Ideally i would like this query:

START a=node(2)
MATCH a:timeline -[?]-> b:time_year -[?]-> c:time_month -[?]-> d:time_day
WHERE b.year = 2013 AND c.month = 7 AND d.day = 28
RETURN b, c, d

But since labels on optional nodes don't seem to be supported i'm going with this query:

START a=node(2)
MATCH a:timeline -[?]-> b -[?]-> c -[?]-> d
WHERE b.year = 2013 AND c.month = 7 AND d.day = 28
RETURN b, c, d

Without the WHERE clause this would return:

a    b    c
null null null

The result is fine because then i know i have to make a year, month and day node. But without the WHERE clause i can't specify the date i want rendering the entire query useless.

I'm using Neo4j 2.0.0-M03

UPDATE: To clarify why the labels are not working. This is run on a fresh database.

In console:

neo4j-sh (0)$ CREATE (n:timeline) RETURN n;
==> +-----------+
==> | n         |
==> +-----------+
==> | Node[1]{} |
==> +-----------+
==> 1 row
==> Nodes created: 1
==> Labels added: 1
==> 967 ms
neo4j-sh (0)$ START a=node(1) MATCH a:timeline -[?]-> b:time_year -[?]-> c:time_month -[?]-> d:time_day WHERE b.year = 2013 AND c.month = 7 AND d.day = 28 RETURN b as year, c as month, d as day;
==> Unrecognized option '['

In data browser:

START a=node(1) MATCH a:timeline -[?]-> b:time_year -[?]-> c:time_month -[?]-> d:time_day WHERE b.year = 2013 AND c.month = 7 AND d.day = 28 RETURN b as year, c as month, d as day;
Returned 0 rows. Query took 138ms
Not found
There is no data matching your query in the database.

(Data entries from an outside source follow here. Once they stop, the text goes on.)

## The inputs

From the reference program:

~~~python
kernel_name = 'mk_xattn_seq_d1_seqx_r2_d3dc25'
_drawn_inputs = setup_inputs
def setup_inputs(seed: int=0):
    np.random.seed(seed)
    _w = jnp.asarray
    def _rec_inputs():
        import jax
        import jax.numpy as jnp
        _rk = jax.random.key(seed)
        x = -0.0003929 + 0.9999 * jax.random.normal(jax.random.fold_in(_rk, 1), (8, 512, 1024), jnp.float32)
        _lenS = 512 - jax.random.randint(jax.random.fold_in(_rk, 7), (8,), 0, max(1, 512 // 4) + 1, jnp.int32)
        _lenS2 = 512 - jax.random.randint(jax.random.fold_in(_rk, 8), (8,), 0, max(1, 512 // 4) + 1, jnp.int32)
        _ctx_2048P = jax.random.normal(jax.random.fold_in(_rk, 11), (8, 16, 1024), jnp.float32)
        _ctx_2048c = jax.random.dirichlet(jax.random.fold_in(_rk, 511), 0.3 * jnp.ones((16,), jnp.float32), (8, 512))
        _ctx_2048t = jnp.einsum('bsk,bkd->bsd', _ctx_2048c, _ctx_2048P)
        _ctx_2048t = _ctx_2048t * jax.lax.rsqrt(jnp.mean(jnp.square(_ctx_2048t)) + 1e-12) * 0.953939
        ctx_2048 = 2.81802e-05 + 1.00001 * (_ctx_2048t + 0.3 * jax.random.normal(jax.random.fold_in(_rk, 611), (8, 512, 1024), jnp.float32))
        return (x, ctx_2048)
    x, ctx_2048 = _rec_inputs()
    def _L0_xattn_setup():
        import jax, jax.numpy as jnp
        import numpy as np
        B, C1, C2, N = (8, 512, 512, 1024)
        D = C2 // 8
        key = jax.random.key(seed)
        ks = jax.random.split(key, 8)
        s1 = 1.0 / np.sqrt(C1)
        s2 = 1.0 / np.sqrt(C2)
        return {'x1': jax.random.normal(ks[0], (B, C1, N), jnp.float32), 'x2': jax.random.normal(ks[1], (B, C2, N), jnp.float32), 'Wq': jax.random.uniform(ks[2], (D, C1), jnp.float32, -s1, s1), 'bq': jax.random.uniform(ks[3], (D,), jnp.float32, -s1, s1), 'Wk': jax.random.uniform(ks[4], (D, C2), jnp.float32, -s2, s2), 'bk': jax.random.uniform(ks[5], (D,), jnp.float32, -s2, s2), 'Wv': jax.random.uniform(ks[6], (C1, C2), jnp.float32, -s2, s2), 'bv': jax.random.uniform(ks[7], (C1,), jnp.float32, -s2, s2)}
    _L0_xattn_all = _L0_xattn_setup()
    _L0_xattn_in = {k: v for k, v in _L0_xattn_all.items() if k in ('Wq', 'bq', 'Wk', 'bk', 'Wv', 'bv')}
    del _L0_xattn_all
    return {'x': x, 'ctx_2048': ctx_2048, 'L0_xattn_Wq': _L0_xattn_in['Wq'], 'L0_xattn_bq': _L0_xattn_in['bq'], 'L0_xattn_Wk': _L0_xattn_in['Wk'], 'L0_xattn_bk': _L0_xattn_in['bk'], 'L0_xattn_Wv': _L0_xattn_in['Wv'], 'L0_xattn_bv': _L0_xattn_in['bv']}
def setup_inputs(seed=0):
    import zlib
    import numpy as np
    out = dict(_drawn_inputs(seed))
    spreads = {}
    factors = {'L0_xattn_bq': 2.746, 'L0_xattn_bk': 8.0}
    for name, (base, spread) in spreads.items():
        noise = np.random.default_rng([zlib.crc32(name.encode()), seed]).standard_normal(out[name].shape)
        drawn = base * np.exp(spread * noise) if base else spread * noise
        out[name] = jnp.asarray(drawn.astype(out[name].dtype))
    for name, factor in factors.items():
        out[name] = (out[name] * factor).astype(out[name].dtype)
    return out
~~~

I just found out that these queries work in my code, but not in the Neo4j console or data browser. I assumed those would be "flawless" and thus didn't test these queries in my code before. Also it's weird that the console and data browser give different results. Choosing node(*) at start instead of node(1) doesn't make a difference.

Update 2: I played around a little more with the example gists as posted by Peter Neubauer. The problem is that this example returns every or nothing. While i want to make the returned columns optional. So in this example i would like Query3 to return:

Columns: year, month, day
Data: 2010, null, null

But it returns:

Query took 264 ms and returned no rows.

When i make the properties optional like this:

START a=node(*) 
MATCH a:timeline -[?]-> b:time_year -[?]-> c:time_month -[?]-> d:time_day 
WHERE b.year? = 2010 AND c.month? = 1 AND d.day? = 1 
RETURN b AS year, c AS month, d AS day

I get (on the gists website):

 Error: java.lang.NullPointerException

Here is the kicker: This only happens on firefox, on chrome this returns: Query took 1 ms and returned no rows.

Then this query:

START a=node(*) 
MATCH a:timeline -[?]-> b -[?]-> c -[?]-> d 
WHERE b.year? = 2010 AND c.month? = 1 AND d.day? = 1 
RETURN b AS year, c AS month, d AS day

Returns:

Columns: year, month, day
Data: (9:time_year {name:"Year 2010", year:2010}), [empty table cell], [empty table cell]

This is the result i want (but then with not making use of labels)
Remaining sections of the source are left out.